To further examine the relationship between MRI volumes and negative symptoms, we conducted Pearson’s product-moment correlation coefficients. The negative symptom of alogia was correlated with both the volume of the globus pallidus (r=−0.30, p=0.02) and the putamen (r=−0.29, p=0.02). Affective flattening was significantly correlated with the globus pallidus (r=−0.32, p=0.01). Thus, a higher number of negative symptoms on these dimensions were associated with lower volumes in these regions of interest. There was no relationship between volumes and the negative symptoms of anhedonia-asociality and avolition-apathy.

This is a community based sample of epilepsy patients who were recruited as part of a larger investigation of the neurobehavioral features of TLE. As most of these participants were not surgical candidates and did not undergo video-EEG monitoring, definitive information on the laterality of seizure focus was not available. In that context, we only examined average volume in the basal ganglia areas of interest.

We have speculated on the importance of the amygdala and its interconnectivity with the basal ganglia in the phenomenon of negative symptoms. Amygdalar damage has been observed in TLE. 37 While there is support for this possibility in both animal and human clinical literature, we did not conduct a direct volumetric trace of the amygdala. Future research focusing on the role of the amygdala and negative symptoms in TLE appears warranted.

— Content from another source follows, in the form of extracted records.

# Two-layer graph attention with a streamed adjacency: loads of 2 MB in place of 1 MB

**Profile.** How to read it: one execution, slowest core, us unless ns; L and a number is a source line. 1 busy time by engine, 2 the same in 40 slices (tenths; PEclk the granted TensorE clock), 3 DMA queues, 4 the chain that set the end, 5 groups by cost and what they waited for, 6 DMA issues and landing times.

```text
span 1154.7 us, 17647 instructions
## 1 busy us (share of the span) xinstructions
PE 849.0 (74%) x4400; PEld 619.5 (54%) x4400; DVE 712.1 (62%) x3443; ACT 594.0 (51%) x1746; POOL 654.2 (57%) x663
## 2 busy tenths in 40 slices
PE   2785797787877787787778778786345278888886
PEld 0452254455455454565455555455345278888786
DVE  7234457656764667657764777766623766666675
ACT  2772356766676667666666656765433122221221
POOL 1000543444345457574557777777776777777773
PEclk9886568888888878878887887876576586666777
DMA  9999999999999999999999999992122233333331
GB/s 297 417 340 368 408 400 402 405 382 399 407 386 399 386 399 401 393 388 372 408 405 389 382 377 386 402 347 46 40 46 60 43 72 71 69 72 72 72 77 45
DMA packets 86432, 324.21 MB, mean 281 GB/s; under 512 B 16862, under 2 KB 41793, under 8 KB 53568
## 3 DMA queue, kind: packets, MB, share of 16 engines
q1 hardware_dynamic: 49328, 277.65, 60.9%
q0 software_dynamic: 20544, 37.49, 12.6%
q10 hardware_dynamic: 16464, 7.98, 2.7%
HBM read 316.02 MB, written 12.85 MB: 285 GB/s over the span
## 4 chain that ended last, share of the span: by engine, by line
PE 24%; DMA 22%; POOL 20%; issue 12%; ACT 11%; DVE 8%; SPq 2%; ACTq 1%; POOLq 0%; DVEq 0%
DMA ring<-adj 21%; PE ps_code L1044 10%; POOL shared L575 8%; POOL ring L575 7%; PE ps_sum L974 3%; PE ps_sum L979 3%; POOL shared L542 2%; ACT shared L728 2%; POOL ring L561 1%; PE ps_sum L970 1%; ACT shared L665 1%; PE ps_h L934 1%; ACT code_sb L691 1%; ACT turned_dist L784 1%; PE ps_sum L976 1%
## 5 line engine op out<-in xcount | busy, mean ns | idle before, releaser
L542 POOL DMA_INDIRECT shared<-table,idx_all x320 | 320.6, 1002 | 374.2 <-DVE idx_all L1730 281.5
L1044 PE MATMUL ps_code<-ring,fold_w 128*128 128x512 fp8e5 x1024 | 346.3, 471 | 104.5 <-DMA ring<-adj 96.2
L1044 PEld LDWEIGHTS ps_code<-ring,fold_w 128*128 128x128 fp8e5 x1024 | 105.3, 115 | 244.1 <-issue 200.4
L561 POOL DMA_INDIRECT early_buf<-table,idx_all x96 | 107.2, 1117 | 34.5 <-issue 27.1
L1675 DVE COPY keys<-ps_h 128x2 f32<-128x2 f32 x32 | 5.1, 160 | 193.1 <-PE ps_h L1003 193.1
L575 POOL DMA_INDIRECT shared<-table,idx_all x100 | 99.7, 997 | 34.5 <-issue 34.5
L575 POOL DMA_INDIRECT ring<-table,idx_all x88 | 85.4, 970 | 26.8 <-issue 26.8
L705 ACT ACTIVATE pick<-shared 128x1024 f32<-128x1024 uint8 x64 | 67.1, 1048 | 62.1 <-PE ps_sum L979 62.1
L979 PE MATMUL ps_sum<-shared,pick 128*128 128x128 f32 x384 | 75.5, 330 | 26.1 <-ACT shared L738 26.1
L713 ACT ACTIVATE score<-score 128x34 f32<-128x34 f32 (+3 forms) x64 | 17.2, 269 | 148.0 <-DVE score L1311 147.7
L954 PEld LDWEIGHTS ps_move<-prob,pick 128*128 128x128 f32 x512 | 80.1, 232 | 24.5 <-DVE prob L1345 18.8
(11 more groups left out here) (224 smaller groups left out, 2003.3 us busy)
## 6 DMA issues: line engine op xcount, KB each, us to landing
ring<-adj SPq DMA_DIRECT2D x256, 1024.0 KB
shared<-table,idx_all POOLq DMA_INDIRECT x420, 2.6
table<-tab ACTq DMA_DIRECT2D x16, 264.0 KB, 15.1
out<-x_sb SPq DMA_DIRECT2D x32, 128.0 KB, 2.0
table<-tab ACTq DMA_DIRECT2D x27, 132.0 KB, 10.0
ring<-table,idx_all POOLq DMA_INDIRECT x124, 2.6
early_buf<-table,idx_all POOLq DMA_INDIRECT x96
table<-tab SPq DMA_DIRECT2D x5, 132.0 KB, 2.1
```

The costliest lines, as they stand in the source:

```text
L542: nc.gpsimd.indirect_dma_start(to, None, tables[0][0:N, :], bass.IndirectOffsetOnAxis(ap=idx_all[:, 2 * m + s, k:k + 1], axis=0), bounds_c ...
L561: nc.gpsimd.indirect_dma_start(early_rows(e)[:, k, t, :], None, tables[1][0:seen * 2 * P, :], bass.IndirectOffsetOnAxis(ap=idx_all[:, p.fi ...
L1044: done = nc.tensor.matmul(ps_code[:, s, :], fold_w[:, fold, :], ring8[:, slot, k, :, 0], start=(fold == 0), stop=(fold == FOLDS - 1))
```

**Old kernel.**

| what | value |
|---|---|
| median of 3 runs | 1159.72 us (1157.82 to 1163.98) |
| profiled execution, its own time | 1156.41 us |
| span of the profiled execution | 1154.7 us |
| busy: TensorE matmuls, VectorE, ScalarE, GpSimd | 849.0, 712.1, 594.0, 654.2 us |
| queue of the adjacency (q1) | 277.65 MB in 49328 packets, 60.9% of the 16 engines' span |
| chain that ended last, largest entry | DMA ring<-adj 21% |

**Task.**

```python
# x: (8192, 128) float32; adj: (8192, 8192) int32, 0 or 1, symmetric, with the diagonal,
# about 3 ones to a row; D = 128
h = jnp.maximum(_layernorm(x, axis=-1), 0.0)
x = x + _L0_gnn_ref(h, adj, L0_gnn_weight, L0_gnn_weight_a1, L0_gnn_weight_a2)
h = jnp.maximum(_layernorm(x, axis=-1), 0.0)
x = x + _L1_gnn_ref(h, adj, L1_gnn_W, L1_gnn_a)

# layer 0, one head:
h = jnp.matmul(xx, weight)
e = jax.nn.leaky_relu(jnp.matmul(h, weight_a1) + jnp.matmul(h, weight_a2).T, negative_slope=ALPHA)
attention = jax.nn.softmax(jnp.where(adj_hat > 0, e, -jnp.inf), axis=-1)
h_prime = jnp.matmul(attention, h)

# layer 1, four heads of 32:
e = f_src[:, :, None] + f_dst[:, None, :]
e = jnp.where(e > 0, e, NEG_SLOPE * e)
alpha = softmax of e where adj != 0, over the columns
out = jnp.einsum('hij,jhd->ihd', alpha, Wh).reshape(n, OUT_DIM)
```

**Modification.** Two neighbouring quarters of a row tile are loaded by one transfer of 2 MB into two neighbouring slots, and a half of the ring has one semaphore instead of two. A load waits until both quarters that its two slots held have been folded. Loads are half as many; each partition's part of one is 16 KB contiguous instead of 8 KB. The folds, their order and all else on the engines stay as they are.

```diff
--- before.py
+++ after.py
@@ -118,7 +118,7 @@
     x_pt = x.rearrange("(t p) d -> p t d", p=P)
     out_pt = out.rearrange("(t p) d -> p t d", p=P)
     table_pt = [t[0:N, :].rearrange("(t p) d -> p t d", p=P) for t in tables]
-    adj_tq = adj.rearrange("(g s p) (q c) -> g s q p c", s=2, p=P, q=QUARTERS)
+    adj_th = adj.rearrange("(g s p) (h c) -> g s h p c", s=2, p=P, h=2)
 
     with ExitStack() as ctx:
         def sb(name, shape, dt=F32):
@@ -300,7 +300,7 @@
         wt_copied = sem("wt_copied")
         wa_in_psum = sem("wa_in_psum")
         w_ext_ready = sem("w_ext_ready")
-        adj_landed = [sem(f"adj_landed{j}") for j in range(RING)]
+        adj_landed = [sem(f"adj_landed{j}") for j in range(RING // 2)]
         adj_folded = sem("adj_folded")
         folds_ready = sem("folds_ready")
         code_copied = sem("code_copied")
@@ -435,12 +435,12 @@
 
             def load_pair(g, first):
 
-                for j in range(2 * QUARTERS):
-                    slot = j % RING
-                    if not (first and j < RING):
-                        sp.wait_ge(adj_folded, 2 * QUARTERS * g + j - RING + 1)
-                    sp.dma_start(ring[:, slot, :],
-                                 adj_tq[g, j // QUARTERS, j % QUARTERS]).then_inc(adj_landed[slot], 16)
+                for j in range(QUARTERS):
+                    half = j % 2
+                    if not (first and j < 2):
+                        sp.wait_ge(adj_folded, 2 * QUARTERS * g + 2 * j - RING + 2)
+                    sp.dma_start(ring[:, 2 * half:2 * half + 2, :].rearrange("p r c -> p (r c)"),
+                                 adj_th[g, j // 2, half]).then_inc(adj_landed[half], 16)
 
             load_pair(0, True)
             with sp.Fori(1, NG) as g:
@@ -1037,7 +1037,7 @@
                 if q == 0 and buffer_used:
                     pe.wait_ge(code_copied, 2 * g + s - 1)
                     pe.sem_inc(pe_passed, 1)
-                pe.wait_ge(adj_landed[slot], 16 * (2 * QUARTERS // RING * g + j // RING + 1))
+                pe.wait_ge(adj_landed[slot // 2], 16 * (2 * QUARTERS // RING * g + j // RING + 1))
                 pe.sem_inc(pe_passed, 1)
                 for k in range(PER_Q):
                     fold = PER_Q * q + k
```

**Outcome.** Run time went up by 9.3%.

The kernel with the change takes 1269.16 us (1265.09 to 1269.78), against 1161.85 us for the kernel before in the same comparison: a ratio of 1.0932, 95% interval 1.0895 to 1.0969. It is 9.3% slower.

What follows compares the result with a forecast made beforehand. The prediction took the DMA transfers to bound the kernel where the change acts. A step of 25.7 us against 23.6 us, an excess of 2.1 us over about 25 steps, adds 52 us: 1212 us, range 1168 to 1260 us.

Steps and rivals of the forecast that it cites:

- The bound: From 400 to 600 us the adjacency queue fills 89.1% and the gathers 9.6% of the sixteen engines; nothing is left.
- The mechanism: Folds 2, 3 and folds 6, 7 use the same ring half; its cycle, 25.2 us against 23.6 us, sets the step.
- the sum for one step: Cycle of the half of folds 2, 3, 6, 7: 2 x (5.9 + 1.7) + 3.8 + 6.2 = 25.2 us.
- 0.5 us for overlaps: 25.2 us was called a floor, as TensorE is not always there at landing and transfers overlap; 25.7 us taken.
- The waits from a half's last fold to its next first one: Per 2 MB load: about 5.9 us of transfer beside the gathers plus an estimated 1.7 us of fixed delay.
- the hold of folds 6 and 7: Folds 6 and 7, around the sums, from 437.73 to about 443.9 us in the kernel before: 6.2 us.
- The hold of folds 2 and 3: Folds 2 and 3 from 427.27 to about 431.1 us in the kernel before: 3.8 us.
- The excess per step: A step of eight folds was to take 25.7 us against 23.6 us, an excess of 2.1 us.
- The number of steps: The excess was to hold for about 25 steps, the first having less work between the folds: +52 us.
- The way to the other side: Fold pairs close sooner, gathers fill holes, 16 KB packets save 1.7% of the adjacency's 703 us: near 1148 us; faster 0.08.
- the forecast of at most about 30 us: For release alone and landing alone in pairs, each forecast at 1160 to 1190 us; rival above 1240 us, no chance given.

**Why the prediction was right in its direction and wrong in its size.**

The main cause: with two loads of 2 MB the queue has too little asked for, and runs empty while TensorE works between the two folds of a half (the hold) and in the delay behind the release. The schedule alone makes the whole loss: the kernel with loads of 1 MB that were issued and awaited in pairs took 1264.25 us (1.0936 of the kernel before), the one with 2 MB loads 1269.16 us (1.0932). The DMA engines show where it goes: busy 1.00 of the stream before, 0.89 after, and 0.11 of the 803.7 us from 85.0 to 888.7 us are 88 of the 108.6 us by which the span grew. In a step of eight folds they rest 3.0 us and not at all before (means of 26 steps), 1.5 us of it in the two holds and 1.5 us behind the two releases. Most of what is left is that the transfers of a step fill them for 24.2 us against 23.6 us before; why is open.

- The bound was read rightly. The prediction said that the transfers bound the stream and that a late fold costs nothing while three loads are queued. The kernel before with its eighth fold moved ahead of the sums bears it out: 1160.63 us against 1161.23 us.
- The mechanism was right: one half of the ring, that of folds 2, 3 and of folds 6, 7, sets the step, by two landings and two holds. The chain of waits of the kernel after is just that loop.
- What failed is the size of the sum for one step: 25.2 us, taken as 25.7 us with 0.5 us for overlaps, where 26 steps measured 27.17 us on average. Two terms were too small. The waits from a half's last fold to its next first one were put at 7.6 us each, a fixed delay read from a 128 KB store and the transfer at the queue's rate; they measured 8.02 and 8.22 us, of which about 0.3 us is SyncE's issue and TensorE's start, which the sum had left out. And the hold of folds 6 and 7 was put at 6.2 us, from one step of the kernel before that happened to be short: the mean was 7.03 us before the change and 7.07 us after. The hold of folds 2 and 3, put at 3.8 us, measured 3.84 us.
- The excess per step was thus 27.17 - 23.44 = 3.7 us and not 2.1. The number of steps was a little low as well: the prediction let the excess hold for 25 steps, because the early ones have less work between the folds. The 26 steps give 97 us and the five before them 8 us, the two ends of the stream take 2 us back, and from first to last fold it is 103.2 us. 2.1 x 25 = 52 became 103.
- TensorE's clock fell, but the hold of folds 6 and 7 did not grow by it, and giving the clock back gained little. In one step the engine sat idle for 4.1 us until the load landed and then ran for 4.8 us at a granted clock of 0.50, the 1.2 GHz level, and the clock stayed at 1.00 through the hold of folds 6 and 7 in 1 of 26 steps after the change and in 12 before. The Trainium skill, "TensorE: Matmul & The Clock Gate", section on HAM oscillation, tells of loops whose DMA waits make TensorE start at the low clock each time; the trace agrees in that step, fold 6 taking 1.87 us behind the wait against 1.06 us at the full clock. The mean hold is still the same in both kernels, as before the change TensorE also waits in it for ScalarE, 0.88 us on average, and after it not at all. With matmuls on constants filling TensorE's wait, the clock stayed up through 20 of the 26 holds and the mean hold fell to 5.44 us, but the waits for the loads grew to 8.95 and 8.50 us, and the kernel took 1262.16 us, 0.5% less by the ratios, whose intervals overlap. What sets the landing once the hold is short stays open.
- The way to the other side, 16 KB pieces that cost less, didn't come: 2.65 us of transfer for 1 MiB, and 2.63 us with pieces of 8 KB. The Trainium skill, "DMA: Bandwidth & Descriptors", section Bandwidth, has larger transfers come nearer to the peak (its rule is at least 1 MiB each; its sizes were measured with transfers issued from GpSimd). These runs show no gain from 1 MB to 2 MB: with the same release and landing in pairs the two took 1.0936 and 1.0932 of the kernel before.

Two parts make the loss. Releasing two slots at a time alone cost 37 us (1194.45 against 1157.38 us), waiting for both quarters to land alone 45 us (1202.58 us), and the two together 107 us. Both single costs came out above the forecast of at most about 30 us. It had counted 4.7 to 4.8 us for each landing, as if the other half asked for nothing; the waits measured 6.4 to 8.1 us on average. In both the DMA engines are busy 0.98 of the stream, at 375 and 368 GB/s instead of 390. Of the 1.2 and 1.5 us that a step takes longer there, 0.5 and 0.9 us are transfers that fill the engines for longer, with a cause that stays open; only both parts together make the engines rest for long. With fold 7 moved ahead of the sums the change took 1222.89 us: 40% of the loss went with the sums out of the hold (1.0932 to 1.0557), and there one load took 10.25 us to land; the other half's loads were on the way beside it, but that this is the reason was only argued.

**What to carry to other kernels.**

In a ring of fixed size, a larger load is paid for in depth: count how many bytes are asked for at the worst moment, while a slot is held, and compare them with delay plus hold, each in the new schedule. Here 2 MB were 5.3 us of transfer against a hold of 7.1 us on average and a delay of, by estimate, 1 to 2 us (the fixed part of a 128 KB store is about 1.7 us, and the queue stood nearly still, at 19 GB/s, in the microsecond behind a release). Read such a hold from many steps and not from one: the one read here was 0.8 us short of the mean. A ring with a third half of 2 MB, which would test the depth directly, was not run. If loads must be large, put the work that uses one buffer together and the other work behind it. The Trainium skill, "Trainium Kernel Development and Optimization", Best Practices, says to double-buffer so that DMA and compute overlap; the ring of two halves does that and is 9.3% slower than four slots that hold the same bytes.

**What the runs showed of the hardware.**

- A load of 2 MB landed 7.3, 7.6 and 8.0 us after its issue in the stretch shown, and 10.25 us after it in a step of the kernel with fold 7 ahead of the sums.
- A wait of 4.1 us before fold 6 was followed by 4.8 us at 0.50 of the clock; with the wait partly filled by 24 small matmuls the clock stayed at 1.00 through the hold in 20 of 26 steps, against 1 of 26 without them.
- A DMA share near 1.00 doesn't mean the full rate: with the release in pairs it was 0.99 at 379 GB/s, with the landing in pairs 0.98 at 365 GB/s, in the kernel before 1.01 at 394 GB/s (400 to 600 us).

In our study, we examined volumetric reductions in a sample of TLE patients with and without negative symptoms relative to age- and gender-matched comparison subjects. We found volume reductions in our TLE patients relative to comparison subjects in three out of the five regions of interest. Further, we suggest that the volume reductions in the putamen and globus pallidus observed between the two TLE groups is related to a system-wide disruption associated with negative symptoms. However, future studies should examine these critical areas using other epilepsy groups such as extratemporal or nonfocal generalized epilepsy types. If such groups demonstrate negative symptoms, but not volumetric reductions in the two regions of interest, it would further strengthen our contention that the volume reductions observed in these two regions of interest are specific to negative symptoms in TLE.

In our sample, the epilepsy patients were matched on duration of epilepsy. However, as a cross-sectional study, it is unclear when negative symptoms emerged in the NEG patients. In retrospective studies of schizophrenia patients, negative symptoms have been reported years prior to the onset of the first psychotic episode. 38 Recent attention has been devoted to determining whether the severity of negative symptoms in neuroleptic-naive schizophrenia relates to volumetric changes. In a cross-sectional study involving schizophrenia patients, the volume of the globus pallidus has been shown to be correlated with severity of negative symptoms. 31 In volumetric studies of first episode schizophrenia patients, Glenthoj et al. 15 found evidence of basal ganglia pathology prior to initiating treatment with neuroleptics.